心外ですとばかりに、シルンがゴールを睨みつける。

「ともかく、滅びたカンムリダ王国でしたが、すべてのカンムリダ人が死んだわけではありません。その残滓はあるときは宗教団体に、またあるときは魔導に秀でた国に潜り込み暗躍してきました」

「結局、さっきの奴はそのカンムリダ王国の残党ってわけか」

「率直すぎる言い方ですが、おおむね合っています。あの者は自分のことを『放浪の救世主』『導く者』『傍観者』などと名乗り、試練と称して悪意を振りまく屑ですよ。覇王様から見つけた際は、その場で殺せと命じられています」

「なっ!? それじゃなんで見逃したんだ!!」

「落ち着きなさい。覇王様は続けてこう言いました。『少しでも敵わないと感じた際は逃げよ』とね」

「俺はあんな奴に負けねえぞ。それとあの野郎は俺たちが捜している奴に心当たりがあるような言い方だったが、まさか南に行くんじゃないだろうな?」

「馬鹿なことを。私があのような胡散臭い者の言うことを信じるとでも?」

シルンの言い方が気に食わないのか、納得がいかないゴールが詰め寄ろうとしたそのとき――夜空より轟音と共に、一羽の巨大な怪鳥が地上へ降り立つ。

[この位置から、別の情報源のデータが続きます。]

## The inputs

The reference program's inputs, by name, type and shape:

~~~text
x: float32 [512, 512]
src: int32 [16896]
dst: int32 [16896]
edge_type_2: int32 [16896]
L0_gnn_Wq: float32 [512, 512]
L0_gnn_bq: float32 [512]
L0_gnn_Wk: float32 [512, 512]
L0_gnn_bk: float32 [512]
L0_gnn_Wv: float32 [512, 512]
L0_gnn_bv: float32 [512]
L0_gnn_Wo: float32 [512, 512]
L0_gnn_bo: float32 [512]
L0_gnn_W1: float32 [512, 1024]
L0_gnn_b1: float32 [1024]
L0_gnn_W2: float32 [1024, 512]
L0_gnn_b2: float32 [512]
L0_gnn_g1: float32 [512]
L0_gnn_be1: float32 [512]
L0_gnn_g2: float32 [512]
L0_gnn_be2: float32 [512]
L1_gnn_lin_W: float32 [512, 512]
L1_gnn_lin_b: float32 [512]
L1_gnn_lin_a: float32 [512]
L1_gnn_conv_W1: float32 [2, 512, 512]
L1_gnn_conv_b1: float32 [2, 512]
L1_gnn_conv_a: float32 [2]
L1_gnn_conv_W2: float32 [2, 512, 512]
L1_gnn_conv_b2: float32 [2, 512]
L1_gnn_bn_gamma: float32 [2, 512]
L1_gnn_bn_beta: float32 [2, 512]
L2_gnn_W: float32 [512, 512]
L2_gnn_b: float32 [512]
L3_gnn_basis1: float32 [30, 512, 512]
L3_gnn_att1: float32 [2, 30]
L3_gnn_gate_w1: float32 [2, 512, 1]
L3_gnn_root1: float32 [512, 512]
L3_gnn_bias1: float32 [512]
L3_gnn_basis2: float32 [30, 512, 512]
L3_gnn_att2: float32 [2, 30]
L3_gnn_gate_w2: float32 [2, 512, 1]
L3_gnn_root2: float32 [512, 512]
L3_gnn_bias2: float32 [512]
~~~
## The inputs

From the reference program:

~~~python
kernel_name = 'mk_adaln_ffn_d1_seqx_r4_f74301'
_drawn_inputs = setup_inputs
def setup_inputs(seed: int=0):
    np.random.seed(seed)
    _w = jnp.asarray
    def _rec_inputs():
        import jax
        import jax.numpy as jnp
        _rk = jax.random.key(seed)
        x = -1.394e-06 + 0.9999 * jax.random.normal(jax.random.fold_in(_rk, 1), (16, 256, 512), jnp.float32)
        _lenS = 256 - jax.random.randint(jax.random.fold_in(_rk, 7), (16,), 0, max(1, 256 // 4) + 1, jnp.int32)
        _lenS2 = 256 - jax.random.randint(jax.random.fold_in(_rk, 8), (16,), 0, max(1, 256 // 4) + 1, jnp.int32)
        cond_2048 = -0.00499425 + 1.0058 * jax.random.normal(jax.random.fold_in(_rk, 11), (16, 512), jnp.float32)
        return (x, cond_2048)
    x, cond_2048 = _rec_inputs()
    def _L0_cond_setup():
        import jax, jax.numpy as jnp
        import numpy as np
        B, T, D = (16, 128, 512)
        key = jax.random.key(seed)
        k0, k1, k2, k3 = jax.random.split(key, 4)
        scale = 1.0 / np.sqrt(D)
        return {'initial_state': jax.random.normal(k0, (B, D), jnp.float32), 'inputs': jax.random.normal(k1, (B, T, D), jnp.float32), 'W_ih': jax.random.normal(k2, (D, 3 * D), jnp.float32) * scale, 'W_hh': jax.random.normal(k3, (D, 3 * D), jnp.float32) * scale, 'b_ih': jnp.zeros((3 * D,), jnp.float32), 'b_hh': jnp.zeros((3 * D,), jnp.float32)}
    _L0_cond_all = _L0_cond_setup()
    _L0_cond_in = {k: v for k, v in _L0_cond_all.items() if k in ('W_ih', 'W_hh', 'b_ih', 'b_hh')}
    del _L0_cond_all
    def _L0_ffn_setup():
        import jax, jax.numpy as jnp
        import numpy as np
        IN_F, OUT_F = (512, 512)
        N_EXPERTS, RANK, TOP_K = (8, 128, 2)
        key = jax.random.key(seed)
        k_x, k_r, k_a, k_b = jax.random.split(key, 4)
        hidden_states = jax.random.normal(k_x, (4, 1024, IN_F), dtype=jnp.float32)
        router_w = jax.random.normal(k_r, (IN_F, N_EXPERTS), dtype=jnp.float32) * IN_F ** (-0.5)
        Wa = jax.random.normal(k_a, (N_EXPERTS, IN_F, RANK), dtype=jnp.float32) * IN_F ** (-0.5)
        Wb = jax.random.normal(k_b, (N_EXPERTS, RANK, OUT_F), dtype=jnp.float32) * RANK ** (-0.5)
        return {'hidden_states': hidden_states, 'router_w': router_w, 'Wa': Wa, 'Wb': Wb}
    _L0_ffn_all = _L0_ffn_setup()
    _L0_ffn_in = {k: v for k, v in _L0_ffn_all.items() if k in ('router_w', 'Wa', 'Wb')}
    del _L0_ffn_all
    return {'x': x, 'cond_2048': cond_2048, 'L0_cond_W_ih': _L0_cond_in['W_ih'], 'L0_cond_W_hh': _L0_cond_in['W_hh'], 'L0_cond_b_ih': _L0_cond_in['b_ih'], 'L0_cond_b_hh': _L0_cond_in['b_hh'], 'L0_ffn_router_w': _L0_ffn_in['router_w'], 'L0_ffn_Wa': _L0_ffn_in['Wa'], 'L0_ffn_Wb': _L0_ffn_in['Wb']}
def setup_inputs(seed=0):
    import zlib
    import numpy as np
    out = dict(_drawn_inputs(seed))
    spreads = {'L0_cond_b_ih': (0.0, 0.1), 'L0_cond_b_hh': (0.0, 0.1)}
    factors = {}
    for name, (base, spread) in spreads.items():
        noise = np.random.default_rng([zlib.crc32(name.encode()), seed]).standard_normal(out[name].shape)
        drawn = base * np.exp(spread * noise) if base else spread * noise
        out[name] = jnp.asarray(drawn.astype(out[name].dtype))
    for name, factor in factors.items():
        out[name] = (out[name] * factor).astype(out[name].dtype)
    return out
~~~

シルンは怪鳥の足首につけられている木の筒より紙の束を引き抜くと、怪鳥は役目は終えたとばかりに、けたたましくひと鳴きして闇夜の空へ向かって羽ばたいていく。

「こ、これはっ」

「誰からだ?」

「覇王様からです」

ゴールもシルンも、覇王から直々の手紙に驚きを隠せない。その証拠に、紙を持つシルンの手は小刻みに震えていた。それをゴールがバカにする様子もない。畏れ多いのだ。それほど覇王という存在は、二匹の間で絶対的なモノであった。

「は、覇王様はなんて?」

「ウードン王国の都市カマーに住む。ユウ・サトウなる人族の少年を連れてくるよう書かれています」

「ウードンて国はどこにあるんだ?」

「ここから 南(・) です」

「南? そりゃさっきの――」

「私たちは従うのみです」

「わかってる」

「それだけではありません。人族の国から手を出されるまでは、こちらから攻撃を仕掛けるなと……」

「はあっ? なんでだよ。ジャーダルクでは好きにしていいって――」

「覇王様のお決めになったことに不満でも?」

「――そんなことあるわけないだろ」

「よろしい。では向かいましょう」

そう言って、二匹のゴブリンはウードン王国に向かって進むのであった。

同日同時刻。

マンドーゴァ王国領土のオール平原では不死の傭兵団と連合軍との数か月にもおよぶ戦争もついに終わりを迎えようとしていた。

「おじいちゃん、あそこみたいだよ~」

「ふむ」

夜空に二つの影があった。

風の精霊の力を借りて空を飛ぶ、アーゼロッテとドルムである。

「メリちゃん、まだ生きてるかな?」

「あやつがそう簡単にくたばるタマとは思えんな」

二人は軽口を叩きながら、戦火の拡がる戦場へ飛び去っていく。